El último ingrediente para el coctel de violencia que vivió el municipio fue la llegada de la XIV Brigada, que inicialmente tenía sede en Cimitarra (Santander) y que fue reubicada para ayudar en la lucha contrainsurgente. A la postre, la brigada sería comandada por el general Farouk Yanine Díaz.

De poco servían las marchas a favor de la paz lideradas por la ciudadanía. Tampoco ayudaban las de iniciativa oficial, como aquella que, en 1983, coordinó el presidente Belisario Betancur y que contó con la presencia de sus ministros de Gobierno, Justicia y Educación, así como del comisionado de paz.

En el municipio, que para entonces tenía 30 mil habitantes, se hablaba de 30 muertos cada fin de semana a manos de los paramilitares y de una población de 10 secuestrados, por los cuales la guerrilla pedía hasta 12 millones de pesos. Al final de la guerra, el Partido Comunista pasó de tener 1.382 líderes en el municipio, durante 1982, a desaparecer completamente del mapa político dos años después.

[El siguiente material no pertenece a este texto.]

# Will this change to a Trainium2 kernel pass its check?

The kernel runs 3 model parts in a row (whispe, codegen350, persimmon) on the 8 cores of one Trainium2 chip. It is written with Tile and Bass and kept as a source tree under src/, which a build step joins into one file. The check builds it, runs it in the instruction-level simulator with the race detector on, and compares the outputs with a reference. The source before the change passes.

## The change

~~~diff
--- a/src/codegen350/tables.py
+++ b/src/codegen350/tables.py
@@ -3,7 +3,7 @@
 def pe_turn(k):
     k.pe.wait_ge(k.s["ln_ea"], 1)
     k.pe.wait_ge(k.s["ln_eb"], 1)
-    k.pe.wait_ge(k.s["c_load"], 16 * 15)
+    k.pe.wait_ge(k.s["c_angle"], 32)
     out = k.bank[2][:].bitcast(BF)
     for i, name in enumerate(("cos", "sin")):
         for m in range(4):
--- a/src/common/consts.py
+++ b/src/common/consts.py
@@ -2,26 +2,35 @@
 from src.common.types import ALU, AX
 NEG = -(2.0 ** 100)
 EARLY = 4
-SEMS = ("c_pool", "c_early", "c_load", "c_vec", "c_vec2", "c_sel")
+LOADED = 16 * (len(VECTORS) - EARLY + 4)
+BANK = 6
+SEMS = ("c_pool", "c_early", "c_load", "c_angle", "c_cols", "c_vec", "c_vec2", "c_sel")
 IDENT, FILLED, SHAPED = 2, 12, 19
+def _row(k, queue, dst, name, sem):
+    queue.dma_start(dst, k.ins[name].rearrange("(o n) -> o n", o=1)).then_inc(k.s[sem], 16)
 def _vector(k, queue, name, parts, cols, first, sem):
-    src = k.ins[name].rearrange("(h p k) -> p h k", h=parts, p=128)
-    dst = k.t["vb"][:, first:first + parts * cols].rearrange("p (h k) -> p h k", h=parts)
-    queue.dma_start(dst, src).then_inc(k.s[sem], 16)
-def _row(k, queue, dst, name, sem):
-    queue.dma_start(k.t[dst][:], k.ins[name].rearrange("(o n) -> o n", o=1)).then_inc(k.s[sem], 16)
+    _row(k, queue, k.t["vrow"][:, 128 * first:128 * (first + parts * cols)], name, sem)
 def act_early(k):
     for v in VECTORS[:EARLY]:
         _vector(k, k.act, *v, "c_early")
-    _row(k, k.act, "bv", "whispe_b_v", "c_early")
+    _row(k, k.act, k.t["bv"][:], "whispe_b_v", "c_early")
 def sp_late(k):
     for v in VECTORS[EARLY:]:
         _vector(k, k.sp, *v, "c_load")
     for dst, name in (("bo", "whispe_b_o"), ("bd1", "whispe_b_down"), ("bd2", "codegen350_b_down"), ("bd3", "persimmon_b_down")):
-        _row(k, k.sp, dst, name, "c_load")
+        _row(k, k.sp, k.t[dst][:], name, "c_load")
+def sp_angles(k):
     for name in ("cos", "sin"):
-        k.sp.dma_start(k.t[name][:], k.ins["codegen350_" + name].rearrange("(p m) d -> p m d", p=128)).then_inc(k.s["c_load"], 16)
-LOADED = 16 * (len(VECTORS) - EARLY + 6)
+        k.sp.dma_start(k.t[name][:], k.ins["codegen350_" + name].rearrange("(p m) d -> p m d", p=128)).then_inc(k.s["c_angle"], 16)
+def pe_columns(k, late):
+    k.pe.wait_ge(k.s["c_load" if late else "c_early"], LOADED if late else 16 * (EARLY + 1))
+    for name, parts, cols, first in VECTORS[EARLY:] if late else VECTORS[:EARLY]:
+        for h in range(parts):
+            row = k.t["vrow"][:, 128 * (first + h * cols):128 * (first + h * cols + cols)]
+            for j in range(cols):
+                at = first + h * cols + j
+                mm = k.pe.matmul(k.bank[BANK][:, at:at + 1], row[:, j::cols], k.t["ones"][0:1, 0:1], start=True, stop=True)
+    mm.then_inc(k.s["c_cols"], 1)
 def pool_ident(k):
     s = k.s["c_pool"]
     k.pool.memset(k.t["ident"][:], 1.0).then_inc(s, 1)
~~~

En ese ambiente se fue gestando el poder de Báez, el ex comandante de autodefensas de voz ronca y sindicado de narcotráfico que logró el reconocimiento de desmovilizado durante la primera administración del presidente Álvaro Uribe. El mismo que, meses después de la reunión con Gil, presidió una manifestación pública en Barrancabermeja para pedirle a la gente que votara al Senado por Carlos Clavijo, candidato del partido del ministro Óscar Iván Zuluaga y la senadora Adriana Gutiérrez, quienes se formaron políticamente en el Magdalena Medio. El mismo que aceptó haberse reunido, en su condición de jefe de autodefensas, con varios candidatos políticos para hablar sobre apoyos electorales. Y el mismo a quien el país vio por televisión ingresar hace tres años al Congreso a decir que Colombia está en deuda con las AUC por su gran aporte a la preservación de la democracia.